I don't want to give away too much more about the plot because it would spoil it. This is one of those books that you need to read for yourself without knowing too much about it at the start.
Murakami excels at description and writes in two entirely separate voices for the wonderland and the end of the world, painting such a vivid picture of each that it's impossible not to get completely absorbed.
Many of his usual themes run through this book: identity crisis, the id, love/lust, and his old favourite, reconcilling two halves of a whole (I'm sure there's a better way of describing that, but I hope those of you familiar with Murakami's work will know what I mean).

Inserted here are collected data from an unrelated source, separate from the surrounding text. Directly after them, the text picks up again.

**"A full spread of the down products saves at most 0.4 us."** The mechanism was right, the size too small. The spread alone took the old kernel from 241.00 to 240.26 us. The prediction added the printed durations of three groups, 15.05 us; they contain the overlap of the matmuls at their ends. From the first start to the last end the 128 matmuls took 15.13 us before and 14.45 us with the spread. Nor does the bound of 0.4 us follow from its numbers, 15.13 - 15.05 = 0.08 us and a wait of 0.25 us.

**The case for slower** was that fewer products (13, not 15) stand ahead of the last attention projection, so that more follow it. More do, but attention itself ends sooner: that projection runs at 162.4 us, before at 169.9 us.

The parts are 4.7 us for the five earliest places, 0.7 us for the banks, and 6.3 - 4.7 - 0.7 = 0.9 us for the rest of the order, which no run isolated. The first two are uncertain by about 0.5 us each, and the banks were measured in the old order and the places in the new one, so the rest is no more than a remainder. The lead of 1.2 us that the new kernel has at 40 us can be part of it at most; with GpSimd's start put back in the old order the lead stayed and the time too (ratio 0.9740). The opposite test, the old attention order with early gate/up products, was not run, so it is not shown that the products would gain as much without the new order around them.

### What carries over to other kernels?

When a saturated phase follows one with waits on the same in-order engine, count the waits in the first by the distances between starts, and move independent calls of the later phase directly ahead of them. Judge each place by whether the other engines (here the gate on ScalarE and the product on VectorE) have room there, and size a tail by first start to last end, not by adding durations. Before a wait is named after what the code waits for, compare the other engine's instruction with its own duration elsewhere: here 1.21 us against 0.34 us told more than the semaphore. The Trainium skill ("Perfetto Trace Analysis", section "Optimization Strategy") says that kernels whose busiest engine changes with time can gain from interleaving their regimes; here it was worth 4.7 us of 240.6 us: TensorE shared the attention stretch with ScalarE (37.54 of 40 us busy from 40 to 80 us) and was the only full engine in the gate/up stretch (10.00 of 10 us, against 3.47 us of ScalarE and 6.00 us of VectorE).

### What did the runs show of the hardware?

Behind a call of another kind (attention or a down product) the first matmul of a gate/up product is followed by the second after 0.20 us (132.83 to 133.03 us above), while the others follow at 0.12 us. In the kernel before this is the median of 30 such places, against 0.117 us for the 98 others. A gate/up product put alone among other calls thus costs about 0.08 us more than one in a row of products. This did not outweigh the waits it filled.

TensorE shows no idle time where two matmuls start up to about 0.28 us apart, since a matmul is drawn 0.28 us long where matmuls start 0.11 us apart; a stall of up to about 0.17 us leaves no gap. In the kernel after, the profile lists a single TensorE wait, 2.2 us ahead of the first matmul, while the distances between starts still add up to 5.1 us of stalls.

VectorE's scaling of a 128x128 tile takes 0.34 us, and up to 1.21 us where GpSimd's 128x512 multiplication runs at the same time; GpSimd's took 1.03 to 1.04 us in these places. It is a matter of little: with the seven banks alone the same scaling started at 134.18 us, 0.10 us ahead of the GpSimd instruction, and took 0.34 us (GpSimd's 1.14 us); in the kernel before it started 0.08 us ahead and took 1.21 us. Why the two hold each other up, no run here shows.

This book has pretty much everything. It's sci-fi, it's fantasy, part noir thriller, sprinklings of a love story. It's exciting, touching, poignant and, in places, very funny.
If you've never read any Murakami before, this is an excellent place to start. If you have, then this book should be your next stop.
It's even more rewarding with re-reads too.
Will still continue to read his stuff, I do love it.
As I say the two stories converge with the truth coming out in the last few chapters.
Buy it, read it. even in a translation from the original Japanese (which I certainly can't read) it reads well and grips the curiosity.
When reviewing a book that I have purchased, I prefer not to give any kind of a precis of the story - I reserve that for when I am professionally asked to review a book - and so this is simply a highly subjective overview of my experience with this novel.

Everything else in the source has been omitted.